Nature Communications ( IF 14.7 ) Pub Date : 2024-09-09 , DOI: 10.1038/s41467-024-51970-x Shams Mehdi 1 , Pratyush Tiwary 2, 3
In recent years, predictive machine learning models have gained prominence across various scientific domains. However, their black-box nature necessitates establishing trust in them before accepting their predictions as accurate. One promising strategy involves employing explanation techniques that elucidate the rationale behind a model’s predictions in a way that humans can understand. However, assessing the degree of human interpretability of these explanations is a nontrivial challenge. In this work, we introduce interpretation entropy as a universal solution for evaluating the human interpretability of any linear model.
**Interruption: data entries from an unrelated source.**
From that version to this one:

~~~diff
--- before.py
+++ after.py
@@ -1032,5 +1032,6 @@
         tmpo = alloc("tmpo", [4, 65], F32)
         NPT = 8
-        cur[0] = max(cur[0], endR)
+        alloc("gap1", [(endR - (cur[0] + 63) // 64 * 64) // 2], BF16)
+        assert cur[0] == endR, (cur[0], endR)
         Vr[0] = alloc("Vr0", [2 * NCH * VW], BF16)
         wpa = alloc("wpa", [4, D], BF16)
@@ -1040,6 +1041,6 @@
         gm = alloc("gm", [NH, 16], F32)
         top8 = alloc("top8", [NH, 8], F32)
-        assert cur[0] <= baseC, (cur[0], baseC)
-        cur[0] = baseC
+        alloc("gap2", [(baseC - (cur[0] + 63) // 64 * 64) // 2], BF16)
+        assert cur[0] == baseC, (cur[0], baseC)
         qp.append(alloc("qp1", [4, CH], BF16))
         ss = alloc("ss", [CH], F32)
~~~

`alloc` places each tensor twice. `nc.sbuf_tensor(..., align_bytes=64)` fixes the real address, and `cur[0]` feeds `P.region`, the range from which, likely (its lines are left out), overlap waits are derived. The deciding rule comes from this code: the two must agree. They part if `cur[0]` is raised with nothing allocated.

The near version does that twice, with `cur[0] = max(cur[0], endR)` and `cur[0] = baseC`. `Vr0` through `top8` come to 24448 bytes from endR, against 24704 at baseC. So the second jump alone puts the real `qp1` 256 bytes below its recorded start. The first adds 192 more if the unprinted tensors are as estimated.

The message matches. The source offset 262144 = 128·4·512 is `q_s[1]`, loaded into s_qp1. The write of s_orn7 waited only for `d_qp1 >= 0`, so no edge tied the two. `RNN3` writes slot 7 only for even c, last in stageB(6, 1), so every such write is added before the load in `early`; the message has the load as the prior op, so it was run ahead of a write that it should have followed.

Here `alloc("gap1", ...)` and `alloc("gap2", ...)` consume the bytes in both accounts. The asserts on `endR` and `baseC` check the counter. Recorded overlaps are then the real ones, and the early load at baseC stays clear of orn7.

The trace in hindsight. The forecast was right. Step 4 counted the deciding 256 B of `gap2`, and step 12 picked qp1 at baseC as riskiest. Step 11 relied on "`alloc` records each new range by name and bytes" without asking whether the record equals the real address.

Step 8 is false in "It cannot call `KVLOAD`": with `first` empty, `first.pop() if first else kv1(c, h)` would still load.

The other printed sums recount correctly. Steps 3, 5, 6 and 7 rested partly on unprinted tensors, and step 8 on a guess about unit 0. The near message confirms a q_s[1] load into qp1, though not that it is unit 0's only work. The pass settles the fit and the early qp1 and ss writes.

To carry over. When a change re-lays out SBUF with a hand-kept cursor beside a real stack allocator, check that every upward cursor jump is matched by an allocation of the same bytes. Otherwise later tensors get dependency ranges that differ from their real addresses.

Using this concept and drawing inspiration from classical thermodynamics, we present Thermodynamics-inspired Explainable Representations of AI and other black-box Paradigms, a method for generating optimally human-interpretable explanations in a model-agnostic manner. We demonstrate the wide-ranging applicability of this method by explaining predictions from various black-box model architectures across diverse domains, including molecular simulations, text, and image classification.
中文翻译:
受热力学启发的人工智能解释
近年来,预测机器学习模型在各个科学领域都得到了重视。然而,它们的黑匣子性质使得在接受它们的预测准确之前必须先建立对它们的信任。一种有前途的策略涉及采用解释技术,以人类可以理解的方式阐明模型预测背后的基本原理。然而,评估这些解释的人类可解释程度是一个不小的挑战。在这项工作中,我们引入解释熵作为评估任何线性模型的人类可解释性的通用解决方案。利用这一概念并从经典热力学中汲取灵感,我们提出了受热力学启发的人工智能和其他黑盒范式的可解释表示,这是一种以与模型无关的方式生成最佳的人类可解释解释的方法。我们通过解释跨不同领域(包括分子模拟、文本和图像分类)的各种黑盒模型架构的预测来证明该方法的广泛适用性。